The Effect of Asphaltenes on Crystallisation, Deposition and Solid-state Structure of Waxy Fluids

Asphaltenes and waxes are two components of crude oil that cause flow assurance issues. Although the components coexist, studies on the effect of asphaltenes on wax formation are contradictory and understanding is inconclusive. Such a contradiction has been attributed to the complex chemistry of asphaltenes and how this influences their interaction with paraffin waxes at a molecular level.
To better understand the effect of different structural, chemical and physical features of asphaltenes, a novel asphaltene fractionation method known as “extended-SARA” (E-SARA) was used to separate the whole asphaltene (WA) in the crude oils into strongly and weakly interfacially active asphaltenes by partitioning at an oil-water interface. These subfractions are commonly termed interfacially active asphaltenes (IAA) and remaining asphaltenes (RA) and have been shown to exhibit differing physicochemical properties. Therefore, this PhD thesis investigates the effect of those contrasting physicochemical properties on the wax crystallisation kinetics and gel-forming properties. Then, the study is extended to examine how asphaltenes (WA) impact the wax deposition behavior and modify the wax deposit properties under static and dynamic flow regimes.
The presence of RA or IAA asphaltenes, studied using polythermal crystallisation and turbidometric detection, was found to reduce the crystallisability of octacosane (C28) – a model waxy compound– by increasing the solubility temperature and broadening the metastable zone width. The study reveals a two-step crystallisation inhibition mechanism, where asphaltenes suppress initial molecular aggregation and later inhibit crystal growth. This effect was more pronounced with smaller asphaltene clusters at lower concentrations, which have greater crystallisation inhibitory power.
Further analysis of asphaltenes extracted from heavy crude oil shows that both RA and IAA lowered the wax gelation and appearance temperatures. RA decreased the gel yield strength with increasing concentration, while IAA increased it due to differing asphaltene-asphaltene interactions. RA interactions are repulsive with negligible adhesion, while IAA interactions are attractive with strong adhesion, highlighting their structure-breaking and structure-making properties.

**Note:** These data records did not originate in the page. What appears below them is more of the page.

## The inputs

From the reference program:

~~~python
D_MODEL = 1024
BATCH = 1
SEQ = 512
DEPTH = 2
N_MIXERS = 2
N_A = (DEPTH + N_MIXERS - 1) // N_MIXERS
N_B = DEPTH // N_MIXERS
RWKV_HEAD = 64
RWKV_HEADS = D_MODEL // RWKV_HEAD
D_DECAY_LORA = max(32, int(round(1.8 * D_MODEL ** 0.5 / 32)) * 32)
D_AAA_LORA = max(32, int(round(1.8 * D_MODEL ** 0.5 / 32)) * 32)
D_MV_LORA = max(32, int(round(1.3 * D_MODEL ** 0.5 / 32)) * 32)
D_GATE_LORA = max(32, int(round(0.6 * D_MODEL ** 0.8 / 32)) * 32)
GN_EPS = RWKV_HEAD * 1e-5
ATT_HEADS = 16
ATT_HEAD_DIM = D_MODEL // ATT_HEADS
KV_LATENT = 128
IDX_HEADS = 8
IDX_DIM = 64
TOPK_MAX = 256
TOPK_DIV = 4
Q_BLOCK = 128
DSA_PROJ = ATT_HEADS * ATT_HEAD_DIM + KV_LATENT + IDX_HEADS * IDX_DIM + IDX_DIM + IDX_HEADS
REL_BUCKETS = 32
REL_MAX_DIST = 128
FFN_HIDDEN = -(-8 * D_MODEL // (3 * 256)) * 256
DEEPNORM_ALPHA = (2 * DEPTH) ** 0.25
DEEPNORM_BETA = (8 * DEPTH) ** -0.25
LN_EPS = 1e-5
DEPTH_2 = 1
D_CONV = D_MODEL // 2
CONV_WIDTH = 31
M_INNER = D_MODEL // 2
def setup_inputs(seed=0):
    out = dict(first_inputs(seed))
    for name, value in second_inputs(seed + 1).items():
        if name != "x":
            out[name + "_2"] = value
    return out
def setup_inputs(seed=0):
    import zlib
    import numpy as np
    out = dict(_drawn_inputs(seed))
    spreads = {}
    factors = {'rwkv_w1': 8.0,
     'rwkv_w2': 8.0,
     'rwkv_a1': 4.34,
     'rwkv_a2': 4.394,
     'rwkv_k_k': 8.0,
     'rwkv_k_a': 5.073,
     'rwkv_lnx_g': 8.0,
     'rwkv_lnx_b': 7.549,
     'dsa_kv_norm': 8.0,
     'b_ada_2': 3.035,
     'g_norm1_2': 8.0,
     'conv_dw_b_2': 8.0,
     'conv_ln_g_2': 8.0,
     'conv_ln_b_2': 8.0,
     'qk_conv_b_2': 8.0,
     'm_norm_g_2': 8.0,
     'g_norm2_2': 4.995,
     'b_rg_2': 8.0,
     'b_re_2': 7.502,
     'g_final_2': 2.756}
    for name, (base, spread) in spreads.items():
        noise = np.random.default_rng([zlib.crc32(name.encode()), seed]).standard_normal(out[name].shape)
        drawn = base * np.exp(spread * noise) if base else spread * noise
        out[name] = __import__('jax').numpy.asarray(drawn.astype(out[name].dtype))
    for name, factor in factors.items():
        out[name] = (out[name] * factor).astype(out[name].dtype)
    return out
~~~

In the wax deposition studies, the addition of asphaltenes during thermally-driven (static) deposition was found to reduce the rate of wax deposition and thickness of wax deposits formed by lowering the wax appearance temperature (WAT), requiring greater subcooling. Under shear-driven regime, hydrodynamics dominate, leaving the deposition rate and thickness unaffected by asphaltenes. However, asphaltenes increased the average molecular weight and wax content of the deposits. The overall yield strength of deposits remains balanced due to increased wax content countering the reduced wax gel strength.
These findings provide new insights into the complex mechanisms by which asphaltenes modify wax crystallisation, gel formation, and deposition, enhancing the understanding of flow assurance in crude oil production.